▶ **Your instructions**
Only the number is needed: the count of lines in the records with the word "factors".

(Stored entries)
____

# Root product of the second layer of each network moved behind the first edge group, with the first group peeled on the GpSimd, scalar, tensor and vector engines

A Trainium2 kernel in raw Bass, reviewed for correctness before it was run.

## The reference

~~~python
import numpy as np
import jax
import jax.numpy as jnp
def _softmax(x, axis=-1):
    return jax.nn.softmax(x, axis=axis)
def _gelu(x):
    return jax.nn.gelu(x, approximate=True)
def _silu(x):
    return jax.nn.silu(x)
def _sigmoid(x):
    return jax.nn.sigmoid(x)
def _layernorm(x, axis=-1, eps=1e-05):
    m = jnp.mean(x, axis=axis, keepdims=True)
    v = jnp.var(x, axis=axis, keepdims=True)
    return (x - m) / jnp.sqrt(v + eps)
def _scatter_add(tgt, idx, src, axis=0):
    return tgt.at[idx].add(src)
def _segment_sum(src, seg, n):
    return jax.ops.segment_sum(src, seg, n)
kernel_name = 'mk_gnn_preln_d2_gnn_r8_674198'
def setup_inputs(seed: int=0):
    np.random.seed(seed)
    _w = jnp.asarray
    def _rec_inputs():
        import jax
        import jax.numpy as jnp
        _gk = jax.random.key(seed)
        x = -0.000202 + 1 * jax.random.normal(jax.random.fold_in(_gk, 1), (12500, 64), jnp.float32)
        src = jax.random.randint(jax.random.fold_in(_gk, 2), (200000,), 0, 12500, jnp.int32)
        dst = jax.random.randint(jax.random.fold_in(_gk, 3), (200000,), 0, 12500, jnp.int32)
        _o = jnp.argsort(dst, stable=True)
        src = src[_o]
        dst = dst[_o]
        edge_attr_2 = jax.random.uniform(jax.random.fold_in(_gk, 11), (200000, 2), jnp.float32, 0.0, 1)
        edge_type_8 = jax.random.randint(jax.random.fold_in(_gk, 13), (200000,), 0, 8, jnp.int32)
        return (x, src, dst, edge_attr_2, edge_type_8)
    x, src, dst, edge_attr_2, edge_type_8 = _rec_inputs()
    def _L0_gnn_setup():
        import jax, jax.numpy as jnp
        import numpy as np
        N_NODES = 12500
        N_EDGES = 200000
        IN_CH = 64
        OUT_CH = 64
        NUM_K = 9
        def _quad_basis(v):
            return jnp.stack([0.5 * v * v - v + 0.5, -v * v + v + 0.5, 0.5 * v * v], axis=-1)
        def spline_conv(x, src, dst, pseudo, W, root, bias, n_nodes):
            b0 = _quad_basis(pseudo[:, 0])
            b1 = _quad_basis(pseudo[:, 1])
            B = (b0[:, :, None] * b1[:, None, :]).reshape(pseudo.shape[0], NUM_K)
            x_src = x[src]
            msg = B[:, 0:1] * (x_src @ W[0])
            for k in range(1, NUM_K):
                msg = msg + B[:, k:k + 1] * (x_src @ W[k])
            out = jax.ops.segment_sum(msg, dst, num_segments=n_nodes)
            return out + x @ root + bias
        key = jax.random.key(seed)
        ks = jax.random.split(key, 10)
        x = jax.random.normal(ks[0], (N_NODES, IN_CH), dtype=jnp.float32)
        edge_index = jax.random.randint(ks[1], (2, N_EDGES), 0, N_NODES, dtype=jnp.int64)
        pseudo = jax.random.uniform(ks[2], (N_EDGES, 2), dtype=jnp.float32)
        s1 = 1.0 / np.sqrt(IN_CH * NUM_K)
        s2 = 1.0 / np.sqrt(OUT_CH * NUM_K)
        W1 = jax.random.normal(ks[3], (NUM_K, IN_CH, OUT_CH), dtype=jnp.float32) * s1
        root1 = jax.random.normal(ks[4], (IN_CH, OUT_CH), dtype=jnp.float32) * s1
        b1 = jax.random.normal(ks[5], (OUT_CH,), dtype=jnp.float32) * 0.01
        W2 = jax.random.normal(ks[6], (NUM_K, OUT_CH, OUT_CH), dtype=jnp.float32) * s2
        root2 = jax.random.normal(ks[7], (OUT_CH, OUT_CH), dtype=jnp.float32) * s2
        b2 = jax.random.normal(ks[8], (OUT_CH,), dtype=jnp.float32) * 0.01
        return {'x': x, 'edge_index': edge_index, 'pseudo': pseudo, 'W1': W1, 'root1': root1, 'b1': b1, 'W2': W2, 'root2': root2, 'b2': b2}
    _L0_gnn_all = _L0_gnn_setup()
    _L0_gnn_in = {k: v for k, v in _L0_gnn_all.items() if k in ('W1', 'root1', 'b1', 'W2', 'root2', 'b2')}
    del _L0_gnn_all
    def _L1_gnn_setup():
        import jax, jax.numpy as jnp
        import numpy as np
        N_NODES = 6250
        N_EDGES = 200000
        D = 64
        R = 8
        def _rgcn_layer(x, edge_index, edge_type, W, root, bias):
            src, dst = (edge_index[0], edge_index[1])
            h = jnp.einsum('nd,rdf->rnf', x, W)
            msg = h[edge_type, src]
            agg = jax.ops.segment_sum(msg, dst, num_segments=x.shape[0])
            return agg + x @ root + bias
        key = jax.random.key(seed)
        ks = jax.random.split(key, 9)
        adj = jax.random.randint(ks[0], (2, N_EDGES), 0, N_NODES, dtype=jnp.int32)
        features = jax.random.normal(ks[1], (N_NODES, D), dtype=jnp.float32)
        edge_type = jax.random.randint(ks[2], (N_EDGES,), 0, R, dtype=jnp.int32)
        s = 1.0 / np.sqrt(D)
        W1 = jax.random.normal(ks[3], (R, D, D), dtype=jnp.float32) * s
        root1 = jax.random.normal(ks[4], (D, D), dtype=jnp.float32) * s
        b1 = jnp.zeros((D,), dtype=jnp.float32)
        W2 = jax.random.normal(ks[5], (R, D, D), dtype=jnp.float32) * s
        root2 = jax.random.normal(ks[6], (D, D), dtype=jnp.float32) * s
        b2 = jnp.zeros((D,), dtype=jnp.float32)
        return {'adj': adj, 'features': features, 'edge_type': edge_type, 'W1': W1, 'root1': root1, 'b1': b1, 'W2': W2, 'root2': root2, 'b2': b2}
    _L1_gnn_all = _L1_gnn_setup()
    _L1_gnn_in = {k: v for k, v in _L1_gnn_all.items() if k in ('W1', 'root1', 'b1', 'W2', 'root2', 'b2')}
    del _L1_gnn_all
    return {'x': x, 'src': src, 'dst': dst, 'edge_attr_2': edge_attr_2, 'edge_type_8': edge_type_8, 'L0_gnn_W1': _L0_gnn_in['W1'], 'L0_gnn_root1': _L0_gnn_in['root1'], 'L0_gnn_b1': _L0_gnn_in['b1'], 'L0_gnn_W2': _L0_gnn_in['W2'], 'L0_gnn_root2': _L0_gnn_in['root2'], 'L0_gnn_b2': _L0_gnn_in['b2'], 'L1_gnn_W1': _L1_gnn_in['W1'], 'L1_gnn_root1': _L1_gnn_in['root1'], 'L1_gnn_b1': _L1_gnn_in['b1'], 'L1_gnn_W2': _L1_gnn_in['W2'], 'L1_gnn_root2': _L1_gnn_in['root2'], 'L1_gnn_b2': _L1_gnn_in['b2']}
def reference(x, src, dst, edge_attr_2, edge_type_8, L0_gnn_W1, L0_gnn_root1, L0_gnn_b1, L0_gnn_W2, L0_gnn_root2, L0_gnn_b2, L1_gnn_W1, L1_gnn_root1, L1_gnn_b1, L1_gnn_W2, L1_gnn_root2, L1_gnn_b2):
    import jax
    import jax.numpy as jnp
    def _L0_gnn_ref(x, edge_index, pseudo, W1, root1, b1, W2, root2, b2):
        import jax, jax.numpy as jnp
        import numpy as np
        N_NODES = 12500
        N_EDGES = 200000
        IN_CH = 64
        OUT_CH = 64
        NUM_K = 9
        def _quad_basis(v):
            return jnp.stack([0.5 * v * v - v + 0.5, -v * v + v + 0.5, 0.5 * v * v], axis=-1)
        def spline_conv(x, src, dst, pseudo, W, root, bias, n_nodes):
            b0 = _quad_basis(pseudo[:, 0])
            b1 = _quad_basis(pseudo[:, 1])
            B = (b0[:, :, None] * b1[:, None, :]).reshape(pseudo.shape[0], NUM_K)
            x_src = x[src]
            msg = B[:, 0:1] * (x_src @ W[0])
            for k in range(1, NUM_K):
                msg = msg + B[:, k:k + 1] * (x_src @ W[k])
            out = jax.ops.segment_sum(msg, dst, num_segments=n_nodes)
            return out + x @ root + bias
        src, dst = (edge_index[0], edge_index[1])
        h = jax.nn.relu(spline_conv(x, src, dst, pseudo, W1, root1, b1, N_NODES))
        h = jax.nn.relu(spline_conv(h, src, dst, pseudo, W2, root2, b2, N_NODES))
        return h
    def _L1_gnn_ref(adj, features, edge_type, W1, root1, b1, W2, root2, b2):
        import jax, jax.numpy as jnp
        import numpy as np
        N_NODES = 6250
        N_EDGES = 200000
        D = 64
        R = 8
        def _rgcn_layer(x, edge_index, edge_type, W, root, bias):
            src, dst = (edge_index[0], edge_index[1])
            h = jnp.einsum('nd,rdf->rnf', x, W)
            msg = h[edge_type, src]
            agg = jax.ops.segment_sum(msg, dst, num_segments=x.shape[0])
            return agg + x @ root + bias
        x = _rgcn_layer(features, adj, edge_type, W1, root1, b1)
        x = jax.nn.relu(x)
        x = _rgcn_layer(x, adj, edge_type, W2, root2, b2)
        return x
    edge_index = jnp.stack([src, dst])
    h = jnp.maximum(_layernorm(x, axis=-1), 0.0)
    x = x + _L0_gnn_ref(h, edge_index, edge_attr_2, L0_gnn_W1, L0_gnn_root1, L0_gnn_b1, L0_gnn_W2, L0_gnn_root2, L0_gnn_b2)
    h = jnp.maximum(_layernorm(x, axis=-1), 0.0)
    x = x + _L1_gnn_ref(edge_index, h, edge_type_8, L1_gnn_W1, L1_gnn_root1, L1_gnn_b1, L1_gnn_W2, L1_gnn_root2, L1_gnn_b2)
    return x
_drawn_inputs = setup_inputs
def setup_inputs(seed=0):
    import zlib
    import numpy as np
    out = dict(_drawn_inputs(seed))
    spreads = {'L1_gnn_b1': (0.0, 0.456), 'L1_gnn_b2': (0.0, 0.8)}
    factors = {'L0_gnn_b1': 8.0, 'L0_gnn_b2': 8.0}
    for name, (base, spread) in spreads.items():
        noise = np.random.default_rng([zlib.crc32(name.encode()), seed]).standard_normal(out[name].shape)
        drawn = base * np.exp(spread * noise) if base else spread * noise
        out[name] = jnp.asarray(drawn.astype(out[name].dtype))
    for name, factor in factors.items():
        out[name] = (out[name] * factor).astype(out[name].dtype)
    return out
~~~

____

▶ **Result for this exercise**
2